Google has introduced Lyria 3, a new family of music generation models now available in public preview on Vertex AI. These models allow users to create high-fidelity stereo audio from text prompts and images, including vocal support.
Two distinct models are offered through the API:
- Lyria 3 Pro: Capable of generating complete compositions up to three minutes long, it understands musical structures such as intros, verses, choruses, and bridges.
- Lyria 3: Designed for rapid prototyping, this model generates tracks lasting up to 30 seconds, making it ideal for social media and short-form audio.
Why it matters: These models provide structural coherence and the ability to produce studio-quality audio directly within applications. Key features include:
- Multi-modal input: Users can generate audio from standard text prompts or reference images to influence the mood and style.
- Vocal and lyrics generation: The models can create vocals and timed lyrics or utilize user-provided lyrics. For purely instrumental tracks, users can specify this in their prompts.
- Flexible compositions: Duration controls enable the generation of full songs with distinct musical sections.
Accessing Lyria: The models can be accessed via the Vertex AI API and Vertex AI Media Studio.
Customer Experiences with Lyria 3
Artlist's Chief Product and Technology Officer, Roee Peled, highlighted the model's potential, stating that it merges their music expertise with Google's advanced generative capabilities, offering unprecedented creative control and high-fidelity output.
Carlos Perez, Engineering Lead at Freepik, noted that Lyria 3 facilitates a shift from basic generation to enhanced creative control, allowing clients to produce music that aligns closely with their vision and workflows.
Commercial Safety and Responsible Creation
Google emphasizes responsibility in the design and training of Lyria 3 models. The models utilize materials compliant with YouTube and Google’s terms of service. Filters are in place to ensure outputs do not infringe on existing content, and users must comply with the Terms of Service and Gen AI prohibited use policies. All outputs are embedded with SynthID watermarking and support C2PA standards.

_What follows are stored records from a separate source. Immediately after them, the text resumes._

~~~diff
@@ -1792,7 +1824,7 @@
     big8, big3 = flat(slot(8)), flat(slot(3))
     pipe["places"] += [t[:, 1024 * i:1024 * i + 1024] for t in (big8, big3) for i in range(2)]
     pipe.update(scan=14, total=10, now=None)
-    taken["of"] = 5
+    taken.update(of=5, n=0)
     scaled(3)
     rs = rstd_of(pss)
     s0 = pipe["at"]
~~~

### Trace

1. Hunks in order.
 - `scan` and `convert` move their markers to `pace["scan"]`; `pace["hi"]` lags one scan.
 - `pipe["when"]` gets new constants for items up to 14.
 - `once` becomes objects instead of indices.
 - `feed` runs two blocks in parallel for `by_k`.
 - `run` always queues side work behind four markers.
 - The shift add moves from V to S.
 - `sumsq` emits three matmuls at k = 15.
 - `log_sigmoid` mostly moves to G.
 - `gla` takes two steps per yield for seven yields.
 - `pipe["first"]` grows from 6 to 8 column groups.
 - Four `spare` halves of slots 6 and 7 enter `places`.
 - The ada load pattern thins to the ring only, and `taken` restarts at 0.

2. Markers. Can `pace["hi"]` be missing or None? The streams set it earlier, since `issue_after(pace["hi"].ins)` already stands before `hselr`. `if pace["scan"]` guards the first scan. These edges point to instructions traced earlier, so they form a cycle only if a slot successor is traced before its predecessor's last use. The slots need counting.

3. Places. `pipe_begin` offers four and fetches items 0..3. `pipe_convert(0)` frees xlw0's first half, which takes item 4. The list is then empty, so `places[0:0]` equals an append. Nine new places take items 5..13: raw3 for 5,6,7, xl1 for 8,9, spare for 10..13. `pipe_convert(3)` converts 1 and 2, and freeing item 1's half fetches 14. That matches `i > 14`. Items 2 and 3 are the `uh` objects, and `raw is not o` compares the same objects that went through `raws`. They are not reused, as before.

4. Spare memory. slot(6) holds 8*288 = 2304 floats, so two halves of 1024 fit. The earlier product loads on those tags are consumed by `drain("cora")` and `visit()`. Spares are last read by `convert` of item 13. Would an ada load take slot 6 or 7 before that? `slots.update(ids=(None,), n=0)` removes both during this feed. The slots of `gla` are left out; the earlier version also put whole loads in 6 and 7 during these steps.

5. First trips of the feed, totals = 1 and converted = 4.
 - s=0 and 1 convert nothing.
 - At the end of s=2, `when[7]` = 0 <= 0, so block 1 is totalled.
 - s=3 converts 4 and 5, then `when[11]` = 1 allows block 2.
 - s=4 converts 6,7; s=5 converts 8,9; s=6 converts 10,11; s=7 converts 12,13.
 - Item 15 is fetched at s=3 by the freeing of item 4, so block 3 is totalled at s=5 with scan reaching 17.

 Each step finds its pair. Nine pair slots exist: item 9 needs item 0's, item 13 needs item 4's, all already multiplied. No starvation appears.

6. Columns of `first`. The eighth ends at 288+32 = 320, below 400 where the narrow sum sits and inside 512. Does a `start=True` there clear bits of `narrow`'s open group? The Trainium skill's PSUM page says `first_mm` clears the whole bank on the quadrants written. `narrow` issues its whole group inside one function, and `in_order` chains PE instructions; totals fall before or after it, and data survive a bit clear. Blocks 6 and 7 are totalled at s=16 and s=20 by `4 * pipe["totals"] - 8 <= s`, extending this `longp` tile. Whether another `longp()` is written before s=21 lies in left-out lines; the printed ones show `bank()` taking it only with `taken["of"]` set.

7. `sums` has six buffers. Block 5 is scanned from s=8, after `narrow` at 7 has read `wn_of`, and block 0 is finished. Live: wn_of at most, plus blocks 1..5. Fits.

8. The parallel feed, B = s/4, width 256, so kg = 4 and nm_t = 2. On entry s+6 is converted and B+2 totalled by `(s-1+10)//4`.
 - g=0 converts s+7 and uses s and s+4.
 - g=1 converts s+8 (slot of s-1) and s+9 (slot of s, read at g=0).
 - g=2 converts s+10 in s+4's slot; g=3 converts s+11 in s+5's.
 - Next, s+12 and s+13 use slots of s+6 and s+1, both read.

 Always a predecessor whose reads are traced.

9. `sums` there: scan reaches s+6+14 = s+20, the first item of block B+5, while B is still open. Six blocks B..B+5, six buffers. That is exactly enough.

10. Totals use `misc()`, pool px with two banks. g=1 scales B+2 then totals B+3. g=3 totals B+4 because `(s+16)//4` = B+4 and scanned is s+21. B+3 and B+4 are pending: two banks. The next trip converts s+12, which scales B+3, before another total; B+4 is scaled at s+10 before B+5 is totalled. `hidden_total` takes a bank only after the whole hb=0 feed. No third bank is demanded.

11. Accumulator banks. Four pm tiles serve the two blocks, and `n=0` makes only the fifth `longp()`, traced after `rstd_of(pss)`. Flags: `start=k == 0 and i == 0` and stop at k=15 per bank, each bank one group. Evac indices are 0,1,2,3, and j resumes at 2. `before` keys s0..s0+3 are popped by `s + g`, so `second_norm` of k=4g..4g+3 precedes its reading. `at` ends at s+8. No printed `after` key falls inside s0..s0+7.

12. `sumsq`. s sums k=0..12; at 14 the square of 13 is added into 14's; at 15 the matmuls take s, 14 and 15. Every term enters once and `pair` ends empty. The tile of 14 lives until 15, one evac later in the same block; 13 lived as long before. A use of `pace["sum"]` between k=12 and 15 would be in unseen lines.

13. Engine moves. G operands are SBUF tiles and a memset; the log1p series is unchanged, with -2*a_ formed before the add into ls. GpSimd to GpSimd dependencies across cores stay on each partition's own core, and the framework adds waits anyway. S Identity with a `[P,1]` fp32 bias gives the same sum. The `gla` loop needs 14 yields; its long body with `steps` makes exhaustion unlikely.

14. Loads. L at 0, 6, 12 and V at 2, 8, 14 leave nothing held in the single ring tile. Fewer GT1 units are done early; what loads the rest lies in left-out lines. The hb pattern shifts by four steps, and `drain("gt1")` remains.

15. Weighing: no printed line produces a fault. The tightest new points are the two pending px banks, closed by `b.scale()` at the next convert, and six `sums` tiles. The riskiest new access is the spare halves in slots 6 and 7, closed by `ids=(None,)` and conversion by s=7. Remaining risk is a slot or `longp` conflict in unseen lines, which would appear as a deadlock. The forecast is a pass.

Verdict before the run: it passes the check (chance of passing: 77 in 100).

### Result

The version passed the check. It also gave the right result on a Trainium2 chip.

Getting Started with Lyria 3
For those interested in exploring best practices, the following resources are available:
- Model card
- Ultimate prompting guide for Lyria
- Gen AI SDK for Python notebook
- For users of Gen Media MCP tools, domain-specific sound design can be provided via Agent Skill.
Google Workspace customers and Google AI subscribers can also utilize Lyria 3 models in Google Vids to create custom tracks that reflect their brand's style.